Post Reinforcement Learning Inference
Vasilis Syrgkanis, Ruohan Zhan
TL;DR
The paper addresses post-adaptive data inference for reinforcement learning by formulating the estimation of counterfactual policy values and dynamic treatment effects as semiparametric moment problems.It introduces Adaptively Weighted GMM (AW-GMM), where time-varying adaptive weights $H_i$ stabilize the nonstationary variance induced by evolving behavior policies, enabling consistent estimation and asymptotic normality under a homoscedastic residuals assumption.Key theoretical contributions include explicit $(\alpha_1,\alpha_2)$-regularizing and stabilizing weight schemes, a martingale-based central limit theorem with strong Gaussian approximation, and feasible weight constructions that approximate oracle performance in high-dimensional Markovian RL models.The framework is validated through high-dimensional simulations showing improved coverage and robustness to misspecification, and includes detailed proofs and auxiliary results for identification, consistency, Gaussian approximation, and estimation of nuisance components.
Abstract
We study estimation and inference using data collected by reinforcement learning (RL) algorithms.
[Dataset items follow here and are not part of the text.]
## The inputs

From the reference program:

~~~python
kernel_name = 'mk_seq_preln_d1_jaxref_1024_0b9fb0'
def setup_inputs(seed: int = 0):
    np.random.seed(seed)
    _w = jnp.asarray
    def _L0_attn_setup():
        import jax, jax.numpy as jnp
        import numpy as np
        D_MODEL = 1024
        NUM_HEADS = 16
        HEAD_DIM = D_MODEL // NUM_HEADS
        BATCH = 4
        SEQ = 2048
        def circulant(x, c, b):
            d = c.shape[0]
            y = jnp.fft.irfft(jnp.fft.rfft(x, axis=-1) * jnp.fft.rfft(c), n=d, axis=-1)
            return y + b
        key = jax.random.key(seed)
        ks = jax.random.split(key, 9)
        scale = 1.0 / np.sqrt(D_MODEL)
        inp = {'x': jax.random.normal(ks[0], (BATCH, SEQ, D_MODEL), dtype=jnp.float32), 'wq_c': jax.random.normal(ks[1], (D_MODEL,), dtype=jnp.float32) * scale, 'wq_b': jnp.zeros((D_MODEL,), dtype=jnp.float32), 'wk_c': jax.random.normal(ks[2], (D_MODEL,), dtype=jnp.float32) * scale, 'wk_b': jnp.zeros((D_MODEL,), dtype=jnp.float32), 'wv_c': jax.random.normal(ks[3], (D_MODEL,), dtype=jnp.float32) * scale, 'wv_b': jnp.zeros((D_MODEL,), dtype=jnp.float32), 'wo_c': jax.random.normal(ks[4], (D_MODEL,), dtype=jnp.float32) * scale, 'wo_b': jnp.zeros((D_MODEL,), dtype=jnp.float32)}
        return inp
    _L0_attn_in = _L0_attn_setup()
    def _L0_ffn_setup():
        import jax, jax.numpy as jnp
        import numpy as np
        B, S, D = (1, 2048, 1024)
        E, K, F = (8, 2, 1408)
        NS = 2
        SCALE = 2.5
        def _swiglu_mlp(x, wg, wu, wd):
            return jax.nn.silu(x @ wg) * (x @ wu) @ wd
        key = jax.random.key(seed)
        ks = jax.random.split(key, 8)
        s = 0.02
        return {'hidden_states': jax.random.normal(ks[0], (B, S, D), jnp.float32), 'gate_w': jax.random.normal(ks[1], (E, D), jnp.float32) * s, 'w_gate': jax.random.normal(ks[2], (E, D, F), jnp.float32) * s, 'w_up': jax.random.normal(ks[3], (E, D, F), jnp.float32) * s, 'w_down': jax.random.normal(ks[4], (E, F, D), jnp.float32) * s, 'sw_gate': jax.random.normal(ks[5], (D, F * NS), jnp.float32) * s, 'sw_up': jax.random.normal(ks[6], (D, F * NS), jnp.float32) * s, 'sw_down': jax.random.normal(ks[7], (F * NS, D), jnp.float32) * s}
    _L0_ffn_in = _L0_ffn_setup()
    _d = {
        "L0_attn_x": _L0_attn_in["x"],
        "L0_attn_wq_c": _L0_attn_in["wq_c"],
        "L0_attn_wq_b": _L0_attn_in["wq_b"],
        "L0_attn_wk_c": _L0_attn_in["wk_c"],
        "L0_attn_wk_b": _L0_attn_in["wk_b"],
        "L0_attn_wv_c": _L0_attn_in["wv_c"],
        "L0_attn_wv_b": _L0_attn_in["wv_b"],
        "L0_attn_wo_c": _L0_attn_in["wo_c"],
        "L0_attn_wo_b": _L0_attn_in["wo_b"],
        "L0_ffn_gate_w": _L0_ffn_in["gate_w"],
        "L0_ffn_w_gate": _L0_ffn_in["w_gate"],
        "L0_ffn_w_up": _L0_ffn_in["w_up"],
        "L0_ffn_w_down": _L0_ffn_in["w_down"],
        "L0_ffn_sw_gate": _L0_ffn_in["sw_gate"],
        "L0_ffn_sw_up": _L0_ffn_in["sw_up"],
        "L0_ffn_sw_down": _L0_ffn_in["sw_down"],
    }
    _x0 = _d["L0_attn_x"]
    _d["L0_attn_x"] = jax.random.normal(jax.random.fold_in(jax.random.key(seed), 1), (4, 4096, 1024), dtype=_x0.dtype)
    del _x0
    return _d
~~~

These algorithms adaptively experiment by interacting with individual units over multiple stages, updating their strategies based on past outcomes. Our goal is to evaluate a counterfactual policy after data collection and estimate structural parameters, such as dynamic treatment effects, that support credit assignment and quantify the impact of early actions on final outcomes. These parameters can often be defined as solutions to moment equations, motivating moment-based estimation methods developed for static data. In RL settings, however, data are often collected adaptively under nonstationary behavior policies. As a result, standard estimators fail to achieve asymptotic normality due to time-varying variance. We propose a weighted generalized method of moments (GMM) approach that uses adaptive weights to stabilize this variance. We characterize weighting schemes that ensure consistency and asymptotic normality of the weighted GMM estimators, enabling valid hypothesis testing and uniform confidence region construction. Key applications include dynamic treatment effect estimation and dynamic off-policy evaluation.